Prior to the entrance of the United States into World War I, the Board generally met once a month. The first meeting was held at the headquarters of the Navy Department in Washington, D.C., but subsequent meetings were usually held in the Engineering Societies Building in New York City. The meetings occasionally took place in other New York City locations such as the Brooklyn Navy Yard, the Edison Diamond Disc Shop on Fifth Avenue, and the India House. The meeting of September 19, 1916, at which the NCB's official authorization by Congress was discussed, took place in Washington. After the United States declared war on Germany in April 1917, the NCB began meeting on a biweekly basis, generally in Washington. Edison attended six of the ten meetings that took place in 1915-1916. Beginning in 1917, however, he devoted almost all of his time to his wartime research projects and attended only the meeting of October 20, 1917. Hutchison continued to attend on a regular basis and occasionally presented the NCB with reports on Edison's research.

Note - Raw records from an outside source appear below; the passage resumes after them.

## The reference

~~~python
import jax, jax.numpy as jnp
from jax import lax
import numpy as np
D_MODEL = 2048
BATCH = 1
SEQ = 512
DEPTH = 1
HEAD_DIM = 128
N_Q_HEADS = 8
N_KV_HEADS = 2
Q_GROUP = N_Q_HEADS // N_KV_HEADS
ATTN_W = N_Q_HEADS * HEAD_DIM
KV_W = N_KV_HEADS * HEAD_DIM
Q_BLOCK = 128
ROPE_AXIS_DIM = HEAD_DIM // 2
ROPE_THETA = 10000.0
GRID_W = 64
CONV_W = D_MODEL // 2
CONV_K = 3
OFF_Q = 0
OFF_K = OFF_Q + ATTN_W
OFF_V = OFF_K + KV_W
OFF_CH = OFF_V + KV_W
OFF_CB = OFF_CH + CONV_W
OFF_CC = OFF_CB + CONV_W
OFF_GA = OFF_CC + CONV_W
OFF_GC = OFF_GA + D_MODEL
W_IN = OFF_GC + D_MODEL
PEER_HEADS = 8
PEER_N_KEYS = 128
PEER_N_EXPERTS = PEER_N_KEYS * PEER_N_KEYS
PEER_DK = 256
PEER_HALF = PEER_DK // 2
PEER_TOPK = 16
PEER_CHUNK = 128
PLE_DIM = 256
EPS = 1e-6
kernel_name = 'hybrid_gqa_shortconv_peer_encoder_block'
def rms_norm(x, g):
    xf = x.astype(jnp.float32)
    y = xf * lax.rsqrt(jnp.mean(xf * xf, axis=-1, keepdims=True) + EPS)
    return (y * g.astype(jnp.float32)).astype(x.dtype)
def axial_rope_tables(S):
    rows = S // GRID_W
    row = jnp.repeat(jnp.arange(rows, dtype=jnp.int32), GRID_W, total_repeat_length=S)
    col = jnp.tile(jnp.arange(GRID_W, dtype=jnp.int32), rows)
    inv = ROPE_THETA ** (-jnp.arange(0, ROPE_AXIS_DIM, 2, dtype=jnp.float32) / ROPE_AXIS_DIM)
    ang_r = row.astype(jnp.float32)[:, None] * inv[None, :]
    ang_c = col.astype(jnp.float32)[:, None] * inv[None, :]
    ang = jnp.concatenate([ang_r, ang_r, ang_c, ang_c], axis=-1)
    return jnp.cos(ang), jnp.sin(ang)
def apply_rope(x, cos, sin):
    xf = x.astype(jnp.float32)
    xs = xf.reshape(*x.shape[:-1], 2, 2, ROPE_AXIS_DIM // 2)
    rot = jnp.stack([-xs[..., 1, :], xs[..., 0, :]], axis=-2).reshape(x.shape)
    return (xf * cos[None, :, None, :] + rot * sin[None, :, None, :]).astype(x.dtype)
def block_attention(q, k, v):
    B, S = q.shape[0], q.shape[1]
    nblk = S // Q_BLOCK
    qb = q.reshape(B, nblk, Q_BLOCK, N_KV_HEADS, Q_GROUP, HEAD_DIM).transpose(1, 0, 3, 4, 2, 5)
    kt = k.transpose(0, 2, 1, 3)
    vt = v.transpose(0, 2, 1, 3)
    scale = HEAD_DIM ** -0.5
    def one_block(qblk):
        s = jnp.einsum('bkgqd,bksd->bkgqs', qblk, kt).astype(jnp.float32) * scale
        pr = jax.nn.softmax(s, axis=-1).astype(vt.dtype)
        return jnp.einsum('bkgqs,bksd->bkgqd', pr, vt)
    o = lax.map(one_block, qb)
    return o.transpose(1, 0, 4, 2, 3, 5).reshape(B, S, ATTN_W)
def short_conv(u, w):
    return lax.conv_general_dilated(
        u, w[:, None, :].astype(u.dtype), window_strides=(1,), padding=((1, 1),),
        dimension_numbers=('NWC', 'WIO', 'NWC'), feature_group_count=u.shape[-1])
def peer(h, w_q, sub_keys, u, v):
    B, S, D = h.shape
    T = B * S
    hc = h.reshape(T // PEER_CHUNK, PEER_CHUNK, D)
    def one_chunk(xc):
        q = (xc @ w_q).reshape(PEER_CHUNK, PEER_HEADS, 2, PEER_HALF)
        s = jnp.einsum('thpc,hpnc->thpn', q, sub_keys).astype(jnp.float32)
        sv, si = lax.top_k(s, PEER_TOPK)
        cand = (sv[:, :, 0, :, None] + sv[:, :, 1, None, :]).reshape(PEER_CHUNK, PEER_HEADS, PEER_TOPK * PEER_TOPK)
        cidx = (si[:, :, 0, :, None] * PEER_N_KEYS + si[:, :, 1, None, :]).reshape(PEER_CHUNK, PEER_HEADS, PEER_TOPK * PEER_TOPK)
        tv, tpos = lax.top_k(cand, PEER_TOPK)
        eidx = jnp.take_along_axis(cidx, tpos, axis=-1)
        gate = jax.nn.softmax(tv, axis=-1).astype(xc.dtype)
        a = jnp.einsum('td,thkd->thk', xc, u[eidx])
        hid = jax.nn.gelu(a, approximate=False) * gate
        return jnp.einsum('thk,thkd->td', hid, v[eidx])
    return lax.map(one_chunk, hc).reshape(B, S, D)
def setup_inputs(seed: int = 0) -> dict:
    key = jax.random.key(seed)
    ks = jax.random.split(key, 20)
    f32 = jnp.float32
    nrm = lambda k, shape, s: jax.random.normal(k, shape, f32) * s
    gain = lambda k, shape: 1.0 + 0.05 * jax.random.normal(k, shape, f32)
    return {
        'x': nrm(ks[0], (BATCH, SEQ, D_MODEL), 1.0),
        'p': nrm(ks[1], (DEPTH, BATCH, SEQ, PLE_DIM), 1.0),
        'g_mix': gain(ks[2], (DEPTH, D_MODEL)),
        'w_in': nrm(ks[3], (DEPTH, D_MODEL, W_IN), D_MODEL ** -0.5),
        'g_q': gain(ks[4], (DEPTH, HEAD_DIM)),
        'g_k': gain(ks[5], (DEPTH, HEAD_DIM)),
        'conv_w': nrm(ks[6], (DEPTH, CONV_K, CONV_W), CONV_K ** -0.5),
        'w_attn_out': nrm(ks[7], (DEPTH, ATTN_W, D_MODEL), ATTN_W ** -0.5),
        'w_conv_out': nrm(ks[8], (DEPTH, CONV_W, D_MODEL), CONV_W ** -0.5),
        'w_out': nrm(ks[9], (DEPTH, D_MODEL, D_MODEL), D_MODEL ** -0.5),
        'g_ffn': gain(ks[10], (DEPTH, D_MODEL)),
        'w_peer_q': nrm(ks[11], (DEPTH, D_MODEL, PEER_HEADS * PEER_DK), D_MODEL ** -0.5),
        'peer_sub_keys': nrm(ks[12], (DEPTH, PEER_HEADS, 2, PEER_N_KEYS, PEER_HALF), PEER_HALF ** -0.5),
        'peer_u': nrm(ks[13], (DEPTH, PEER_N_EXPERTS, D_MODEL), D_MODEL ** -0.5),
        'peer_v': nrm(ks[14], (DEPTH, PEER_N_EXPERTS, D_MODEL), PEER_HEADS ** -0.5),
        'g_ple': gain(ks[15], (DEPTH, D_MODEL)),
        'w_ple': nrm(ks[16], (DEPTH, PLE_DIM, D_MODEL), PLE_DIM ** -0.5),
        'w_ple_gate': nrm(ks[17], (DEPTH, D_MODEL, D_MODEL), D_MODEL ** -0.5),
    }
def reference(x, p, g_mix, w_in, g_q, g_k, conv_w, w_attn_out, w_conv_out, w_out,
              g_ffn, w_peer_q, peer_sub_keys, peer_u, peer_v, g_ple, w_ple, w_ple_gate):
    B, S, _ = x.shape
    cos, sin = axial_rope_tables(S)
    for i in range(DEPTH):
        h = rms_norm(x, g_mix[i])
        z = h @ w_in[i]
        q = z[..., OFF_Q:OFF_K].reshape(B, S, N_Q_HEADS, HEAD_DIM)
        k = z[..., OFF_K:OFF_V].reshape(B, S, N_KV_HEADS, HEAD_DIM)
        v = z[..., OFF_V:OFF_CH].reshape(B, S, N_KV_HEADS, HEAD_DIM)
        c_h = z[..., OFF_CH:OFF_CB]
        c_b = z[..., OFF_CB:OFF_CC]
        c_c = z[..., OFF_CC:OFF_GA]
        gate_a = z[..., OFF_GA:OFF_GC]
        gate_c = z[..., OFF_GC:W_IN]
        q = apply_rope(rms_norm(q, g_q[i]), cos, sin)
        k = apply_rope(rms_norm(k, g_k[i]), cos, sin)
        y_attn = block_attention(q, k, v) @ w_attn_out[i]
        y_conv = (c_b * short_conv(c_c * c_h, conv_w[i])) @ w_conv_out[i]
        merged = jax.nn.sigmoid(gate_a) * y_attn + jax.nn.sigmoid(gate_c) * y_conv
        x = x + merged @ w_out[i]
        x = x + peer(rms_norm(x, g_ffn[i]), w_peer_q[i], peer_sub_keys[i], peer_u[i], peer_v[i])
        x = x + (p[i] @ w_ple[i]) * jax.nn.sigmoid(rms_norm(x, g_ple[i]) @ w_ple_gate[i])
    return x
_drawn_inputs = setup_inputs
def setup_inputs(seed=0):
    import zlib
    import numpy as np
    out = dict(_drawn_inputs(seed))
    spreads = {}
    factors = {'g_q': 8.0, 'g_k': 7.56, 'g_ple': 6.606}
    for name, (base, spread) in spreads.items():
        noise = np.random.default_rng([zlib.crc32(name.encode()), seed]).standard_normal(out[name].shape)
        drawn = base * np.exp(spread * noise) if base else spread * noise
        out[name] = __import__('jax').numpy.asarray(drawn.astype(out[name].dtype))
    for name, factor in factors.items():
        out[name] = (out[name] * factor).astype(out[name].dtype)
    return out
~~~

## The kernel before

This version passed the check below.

Because of Edison's limited participation in NCB activities, the minute book has not been published in its entirely. The minutes of five meetings have been published in full: (1) the organizational meeting of October 7, 1915, at which Daniels addressed the members regarding the mission of the NCB and Edison formally presented his recommendations for a Naval Research Laboratory; (2) the meeting of September 19, 1916, also addressed by Daniels, at which the congressional authorization of the NCB was discussed; (3) the meeting of December 9, 1916, at which a committee report recommending Annapolis as the site for the Naval Research Laboratory was discussed (Edison submitted a minority report recommending Sandy Hook, New Jersey); (4) a special meeting of September 27, 1917, which adopted a report by Hutchison regarding the use of anthracite (smokeless) coal on merchant ships; and (5) the meeting of March 22, 1919, at which the members unanimously adopted a resolution requesting the Secretary of the Navy to relieve them from their official duties. Also included are portions of the minutes from sixteen additional meetings that contain references to Edison, his research, or the Naval Research Laboratory.
Preceding the minutes are three letters by Charles Edison, his private secretary Mary E. Merritt, and Thomas Robins regarding the transfer of the minute book and other NCB records to Edison and the Navy Department; a table of contents for the 1915-1917 meetings; and a four-page list of subjects covered in the meetings, numbered from 1 to 164.